The crawler implements the GitHub search and returns all the links from the search result.
The input is a JSON object, containing:
- search keywords
- list of proxies
- type
Example:
{
"keywords": [
"openstack",
"nova",
"css"
],
"proxies": [
"194.126.37.94:8080",
"13.78.125.167:8080"
],
"type": "Repositories"
}
The output is a JSON object, containing:
- list of links
- author and language statistics for repositories
Example:
[
{
"url": "https://github.com/atuldjadhav/DropBox-Cloud-Storage",
"extra": {
"owner": "atuldjadhav",
"language_stats": {
"CSS": 52,
"JavaScript": 47.2,
"HTML": 0.8
}
}
}
]
- Python 3
- requests
- beautifulsoup4
- pytest
Download repository and if needed add more input data.
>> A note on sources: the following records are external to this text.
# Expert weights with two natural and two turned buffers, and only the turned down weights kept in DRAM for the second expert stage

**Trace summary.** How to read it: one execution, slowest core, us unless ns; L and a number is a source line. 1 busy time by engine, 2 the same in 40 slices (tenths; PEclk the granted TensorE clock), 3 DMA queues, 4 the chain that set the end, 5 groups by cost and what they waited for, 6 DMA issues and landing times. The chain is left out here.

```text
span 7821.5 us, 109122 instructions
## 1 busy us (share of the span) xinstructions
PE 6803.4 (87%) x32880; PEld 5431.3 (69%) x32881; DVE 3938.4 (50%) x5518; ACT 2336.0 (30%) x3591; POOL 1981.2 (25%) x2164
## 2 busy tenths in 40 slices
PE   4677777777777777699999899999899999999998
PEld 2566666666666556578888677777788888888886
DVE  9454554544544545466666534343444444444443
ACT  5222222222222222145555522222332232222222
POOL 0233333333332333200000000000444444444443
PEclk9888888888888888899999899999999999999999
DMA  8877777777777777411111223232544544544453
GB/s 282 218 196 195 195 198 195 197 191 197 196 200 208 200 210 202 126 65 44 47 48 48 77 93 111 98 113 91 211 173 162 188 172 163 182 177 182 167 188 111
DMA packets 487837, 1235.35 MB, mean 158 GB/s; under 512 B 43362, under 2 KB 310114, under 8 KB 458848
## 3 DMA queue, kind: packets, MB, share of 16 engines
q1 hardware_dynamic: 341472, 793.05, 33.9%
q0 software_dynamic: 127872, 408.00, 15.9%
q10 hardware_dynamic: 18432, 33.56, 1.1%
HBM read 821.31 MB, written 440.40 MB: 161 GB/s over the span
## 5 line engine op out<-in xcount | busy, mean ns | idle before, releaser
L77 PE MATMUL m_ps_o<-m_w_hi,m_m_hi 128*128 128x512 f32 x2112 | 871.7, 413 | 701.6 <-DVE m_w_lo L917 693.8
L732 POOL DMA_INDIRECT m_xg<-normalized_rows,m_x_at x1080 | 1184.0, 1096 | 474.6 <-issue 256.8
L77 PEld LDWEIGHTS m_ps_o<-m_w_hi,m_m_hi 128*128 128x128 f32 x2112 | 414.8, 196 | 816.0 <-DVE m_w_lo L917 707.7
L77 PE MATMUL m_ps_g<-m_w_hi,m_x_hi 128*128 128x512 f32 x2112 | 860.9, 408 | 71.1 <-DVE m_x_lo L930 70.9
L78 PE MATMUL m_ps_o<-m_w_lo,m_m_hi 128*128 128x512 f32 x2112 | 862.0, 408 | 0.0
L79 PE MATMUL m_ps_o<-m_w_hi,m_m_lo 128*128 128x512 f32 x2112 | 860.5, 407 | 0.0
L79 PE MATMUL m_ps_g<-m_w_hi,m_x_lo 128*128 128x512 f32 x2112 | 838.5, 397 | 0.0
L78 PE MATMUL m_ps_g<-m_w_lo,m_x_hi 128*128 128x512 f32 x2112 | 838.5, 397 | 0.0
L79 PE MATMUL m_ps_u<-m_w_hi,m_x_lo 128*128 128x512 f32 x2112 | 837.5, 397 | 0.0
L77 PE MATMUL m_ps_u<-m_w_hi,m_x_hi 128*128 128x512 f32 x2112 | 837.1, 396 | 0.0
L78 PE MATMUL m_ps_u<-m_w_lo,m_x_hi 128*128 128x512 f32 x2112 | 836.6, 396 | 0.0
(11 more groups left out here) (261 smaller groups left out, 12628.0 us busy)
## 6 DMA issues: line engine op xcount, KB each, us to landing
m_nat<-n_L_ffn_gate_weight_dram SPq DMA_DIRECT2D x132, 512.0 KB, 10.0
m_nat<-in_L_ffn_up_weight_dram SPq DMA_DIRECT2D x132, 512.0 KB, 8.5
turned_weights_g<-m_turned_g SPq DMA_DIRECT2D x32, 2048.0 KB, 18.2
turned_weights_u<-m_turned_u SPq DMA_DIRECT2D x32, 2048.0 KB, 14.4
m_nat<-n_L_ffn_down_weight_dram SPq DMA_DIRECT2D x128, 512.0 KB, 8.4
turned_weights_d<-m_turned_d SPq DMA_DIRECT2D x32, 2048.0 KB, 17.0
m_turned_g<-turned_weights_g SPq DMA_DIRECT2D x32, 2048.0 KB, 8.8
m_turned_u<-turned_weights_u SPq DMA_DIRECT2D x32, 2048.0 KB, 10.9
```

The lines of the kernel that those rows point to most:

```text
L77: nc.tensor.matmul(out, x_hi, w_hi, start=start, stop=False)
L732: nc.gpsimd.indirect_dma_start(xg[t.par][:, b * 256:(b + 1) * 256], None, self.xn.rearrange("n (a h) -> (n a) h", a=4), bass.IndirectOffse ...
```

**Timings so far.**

Currently there is one test file test_input.JSON
for testing purposes.
Type in the command prompt:
python main.py [input] [output]
where input
is the name of the JSON file (just the name)containing the input search terms you want to return the links for,
and output
is the name of the JSON file you want the resulting links to be saved in.
There is a pytest module in the tests folder. Change the current working directory to it and type:
pytest -q
for running all tests, or
pytest -q test_module.py
where test_module.py is the specific module you want to test.